Toutes ces pathologies ont pour point commun une érosion de la diversité du microbiote intestinal. Chez un individu non atteint par ces pathologies, environ 200 espèces microbiennes vivent avec nous, ce qui représente 100 milliards de microorganismes. Probablement du fait de changements de modes de vie ou d'aliments, de stress répétés au cours de la vie, on finit par modifier ce microbiote, jusqu'à un point où se produit une rupture de la symbiose. Les pathologies apparaissent alors et il est très difficile, une fois ce point atteint, de revenir en arrière.

Pourquoi sont-elles apparues ? Outre un changement de mode de vie, la profonde évolution des modalités entourant la naissance ont pu contribuer à leur émergence, de même que des traitements médicamenteux, à commencer par les antibiotiques, dont les microorganismes représentent la première cible.

Les connaissances récentes nous montrent, en creux, à quel point ces éléments essentiels étaient ignorés jusqu'à présent dans notre alimentation.
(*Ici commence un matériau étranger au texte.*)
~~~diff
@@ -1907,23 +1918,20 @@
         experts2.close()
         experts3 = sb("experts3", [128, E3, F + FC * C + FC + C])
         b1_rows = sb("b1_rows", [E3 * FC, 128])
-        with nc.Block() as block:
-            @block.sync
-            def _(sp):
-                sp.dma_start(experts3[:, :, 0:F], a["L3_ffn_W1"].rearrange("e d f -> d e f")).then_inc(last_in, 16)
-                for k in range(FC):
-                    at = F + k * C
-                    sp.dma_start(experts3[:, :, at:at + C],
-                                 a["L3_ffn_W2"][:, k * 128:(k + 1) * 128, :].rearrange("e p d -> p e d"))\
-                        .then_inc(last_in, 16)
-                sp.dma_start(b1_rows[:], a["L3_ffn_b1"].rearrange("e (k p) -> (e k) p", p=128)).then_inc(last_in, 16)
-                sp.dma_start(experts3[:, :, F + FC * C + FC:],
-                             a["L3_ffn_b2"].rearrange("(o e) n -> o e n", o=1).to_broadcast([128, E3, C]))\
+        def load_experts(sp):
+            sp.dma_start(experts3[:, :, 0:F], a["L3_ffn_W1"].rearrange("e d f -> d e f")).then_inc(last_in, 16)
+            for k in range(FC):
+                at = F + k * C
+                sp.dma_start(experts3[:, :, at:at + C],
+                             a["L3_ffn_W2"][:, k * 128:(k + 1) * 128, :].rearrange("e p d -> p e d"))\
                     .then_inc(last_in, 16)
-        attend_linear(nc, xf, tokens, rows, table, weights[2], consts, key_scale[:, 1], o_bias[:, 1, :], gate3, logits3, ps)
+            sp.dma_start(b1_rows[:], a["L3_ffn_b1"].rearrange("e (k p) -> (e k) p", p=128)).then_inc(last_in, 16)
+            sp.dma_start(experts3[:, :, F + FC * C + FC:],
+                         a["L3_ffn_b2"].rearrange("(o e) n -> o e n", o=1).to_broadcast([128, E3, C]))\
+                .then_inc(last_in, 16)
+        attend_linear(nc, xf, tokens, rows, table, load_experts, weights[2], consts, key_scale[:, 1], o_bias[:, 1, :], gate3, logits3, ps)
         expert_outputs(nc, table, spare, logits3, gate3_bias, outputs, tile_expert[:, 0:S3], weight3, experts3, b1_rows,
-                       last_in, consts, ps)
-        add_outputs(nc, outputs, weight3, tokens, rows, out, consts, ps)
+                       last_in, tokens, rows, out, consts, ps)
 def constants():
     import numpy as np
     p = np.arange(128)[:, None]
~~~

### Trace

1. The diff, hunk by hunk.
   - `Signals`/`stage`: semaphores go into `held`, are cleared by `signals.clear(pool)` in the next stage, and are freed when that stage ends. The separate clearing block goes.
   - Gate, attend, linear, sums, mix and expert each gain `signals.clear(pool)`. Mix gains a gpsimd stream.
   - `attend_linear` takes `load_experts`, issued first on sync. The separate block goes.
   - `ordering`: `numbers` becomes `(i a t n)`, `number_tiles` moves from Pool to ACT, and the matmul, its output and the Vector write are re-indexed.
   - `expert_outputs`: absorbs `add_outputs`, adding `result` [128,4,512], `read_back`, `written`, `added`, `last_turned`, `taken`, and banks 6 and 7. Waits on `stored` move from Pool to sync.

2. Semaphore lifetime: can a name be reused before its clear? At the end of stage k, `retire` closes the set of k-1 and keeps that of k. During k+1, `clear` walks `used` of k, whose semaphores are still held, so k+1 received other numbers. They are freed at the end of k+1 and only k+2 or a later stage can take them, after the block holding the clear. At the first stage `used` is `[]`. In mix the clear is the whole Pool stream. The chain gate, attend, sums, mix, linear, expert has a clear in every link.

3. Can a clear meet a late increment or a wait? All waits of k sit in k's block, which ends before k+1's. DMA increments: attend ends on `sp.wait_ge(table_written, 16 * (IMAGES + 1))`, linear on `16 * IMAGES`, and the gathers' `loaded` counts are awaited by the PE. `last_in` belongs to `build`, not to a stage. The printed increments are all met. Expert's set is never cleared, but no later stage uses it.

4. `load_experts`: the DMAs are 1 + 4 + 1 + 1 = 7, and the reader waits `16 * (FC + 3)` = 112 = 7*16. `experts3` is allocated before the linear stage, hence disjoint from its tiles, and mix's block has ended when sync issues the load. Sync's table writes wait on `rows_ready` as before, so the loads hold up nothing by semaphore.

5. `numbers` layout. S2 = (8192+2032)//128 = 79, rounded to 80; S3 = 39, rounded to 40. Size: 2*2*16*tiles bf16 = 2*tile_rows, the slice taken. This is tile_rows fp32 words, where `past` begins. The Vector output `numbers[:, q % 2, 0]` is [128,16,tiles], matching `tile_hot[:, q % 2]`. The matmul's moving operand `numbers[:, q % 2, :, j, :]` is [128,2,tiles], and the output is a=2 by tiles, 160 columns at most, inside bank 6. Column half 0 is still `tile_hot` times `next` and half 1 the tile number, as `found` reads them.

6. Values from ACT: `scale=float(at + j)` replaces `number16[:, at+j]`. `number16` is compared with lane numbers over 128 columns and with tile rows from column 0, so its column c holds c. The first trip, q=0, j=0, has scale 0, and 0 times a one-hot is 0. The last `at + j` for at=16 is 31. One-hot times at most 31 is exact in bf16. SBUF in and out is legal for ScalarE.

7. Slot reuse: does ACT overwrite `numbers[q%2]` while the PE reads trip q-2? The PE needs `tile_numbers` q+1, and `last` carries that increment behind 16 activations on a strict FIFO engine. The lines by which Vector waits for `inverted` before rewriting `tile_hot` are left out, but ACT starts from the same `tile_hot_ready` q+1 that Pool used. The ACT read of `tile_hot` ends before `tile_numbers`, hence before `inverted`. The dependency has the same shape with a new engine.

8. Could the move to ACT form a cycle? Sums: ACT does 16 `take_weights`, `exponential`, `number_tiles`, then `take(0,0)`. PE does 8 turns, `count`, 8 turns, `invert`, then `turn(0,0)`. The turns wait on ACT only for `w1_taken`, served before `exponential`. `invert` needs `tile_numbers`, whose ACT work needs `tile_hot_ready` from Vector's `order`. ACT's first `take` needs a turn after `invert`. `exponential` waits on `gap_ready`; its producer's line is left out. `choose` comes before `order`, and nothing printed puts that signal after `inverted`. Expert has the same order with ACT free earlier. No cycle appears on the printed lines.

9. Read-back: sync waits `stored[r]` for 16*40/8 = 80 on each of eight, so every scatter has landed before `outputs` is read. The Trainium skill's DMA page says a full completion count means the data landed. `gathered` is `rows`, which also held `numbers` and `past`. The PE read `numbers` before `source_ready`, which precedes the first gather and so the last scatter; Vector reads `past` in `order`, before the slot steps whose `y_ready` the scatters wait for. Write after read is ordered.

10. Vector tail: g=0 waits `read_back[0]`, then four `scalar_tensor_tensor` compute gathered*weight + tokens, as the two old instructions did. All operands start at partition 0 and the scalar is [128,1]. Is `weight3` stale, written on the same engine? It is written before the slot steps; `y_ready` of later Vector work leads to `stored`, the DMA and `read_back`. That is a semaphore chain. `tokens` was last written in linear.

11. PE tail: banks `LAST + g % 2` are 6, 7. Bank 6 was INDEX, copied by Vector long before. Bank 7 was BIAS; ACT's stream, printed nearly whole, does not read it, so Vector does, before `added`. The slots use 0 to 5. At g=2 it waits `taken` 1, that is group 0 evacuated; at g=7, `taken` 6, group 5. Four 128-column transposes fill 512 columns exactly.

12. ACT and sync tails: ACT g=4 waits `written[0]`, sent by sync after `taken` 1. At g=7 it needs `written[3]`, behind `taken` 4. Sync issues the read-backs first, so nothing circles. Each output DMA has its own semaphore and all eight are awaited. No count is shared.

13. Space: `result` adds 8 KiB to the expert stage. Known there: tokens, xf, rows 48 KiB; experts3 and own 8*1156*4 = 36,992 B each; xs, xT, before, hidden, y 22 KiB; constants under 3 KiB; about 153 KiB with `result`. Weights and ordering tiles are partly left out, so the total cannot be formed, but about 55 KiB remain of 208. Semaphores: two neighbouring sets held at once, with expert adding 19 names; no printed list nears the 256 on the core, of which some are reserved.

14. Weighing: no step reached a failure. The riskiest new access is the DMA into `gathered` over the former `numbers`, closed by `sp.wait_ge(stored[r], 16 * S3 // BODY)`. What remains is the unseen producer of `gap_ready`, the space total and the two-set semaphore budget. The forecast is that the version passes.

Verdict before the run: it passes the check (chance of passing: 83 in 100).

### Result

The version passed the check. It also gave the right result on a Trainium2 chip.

L'alimentation nous nourrit mais nourrit aussi notre microbiote. Or nous sommes passés, en deux ou trois générations, d'une alimentation dans laquelle nous consommions quotidiennement 120 à 150 grammes de fibres (composés complexes digérés par le microbiote intestinal) à une alimentation dans laquelle cet apport se réduit à 15 à 30 grammes. Notre corps ne peut s'adapter en un tel laps de temps. Le microbiote s'efforce de le faire en modifiant sa composition mais ceci donne vraisemblablement lieu à l'apparition d'effets secondaires, dont découlent notamment ces pathologies. L'alimentation constitue un levier majeur pour préserver ce microbiote et donc notre santé, voire pour la restaurer lorsqu'existent des pathologies déclarées. Ce sont des champs de recherche auxquels s'intéressent les scientifiques du monde académique comme ceux du secteur privé et industriel, afin d'essayer de concevoir de nouveaux aliments prenant en compte ces enjeux.

Parmi les pistes de recherche figure l'identification d'aliments qui seraient plus adaptés à telle ou telle phase du cycle de vie. Nous savons par exemple que le microbiote joue un rôle tout à fait particulier avant l'âge de trois ans, à tel point que se mettent en place, avant cet âge, un certain nombre de conditions de développement de l'organisme qui vont, en partie, conditionner l'apparition future de problèmes de santé chez cet individu - ou l'absence de problèmes de santé.

Nous savons aussi que le microbiote des seniors est différent de celui des adultes. Des études montrent que le microbiote des centenaires présente en soi une composition particulière. Nous pouvons donc réfléchir aux moyens par lesquels nous pourrions adapter l'alimentation aux besoins spécifiques des seniors et aux impacts d'aliments spécifiques sur le microbiote.

En la matière, les aliments fermentés ont une position un peu particulière : consommés depuis plus de dix mille ans, ils ont, eux aussi, co-évolué avec nous. L'homme a cherché à maîtriser de mieux en mieux ces aliments et la vogue en faveur des circuits courts, du naturel et du « fait maison » se traduit par un regain d'intérêt pour ce type d'aliments que nous redécouvrons.

Nous disposons d'indéniables atouts, car la France est très bien positionnée du point de vue scientifique, tant pour l'étude des aliments que pour celle des microbiotes intestinaux. Le secteur agroalimentaire français, très performant, comprend à la fois de grands groupes et de petites sociétés présentes sur l'ensemble du territoire. Il nous appartient de combiner nos compétences et nos efforts de connaissance pour exploiter ces atouts et innover dans ces domaines au bénéfice de notre santé.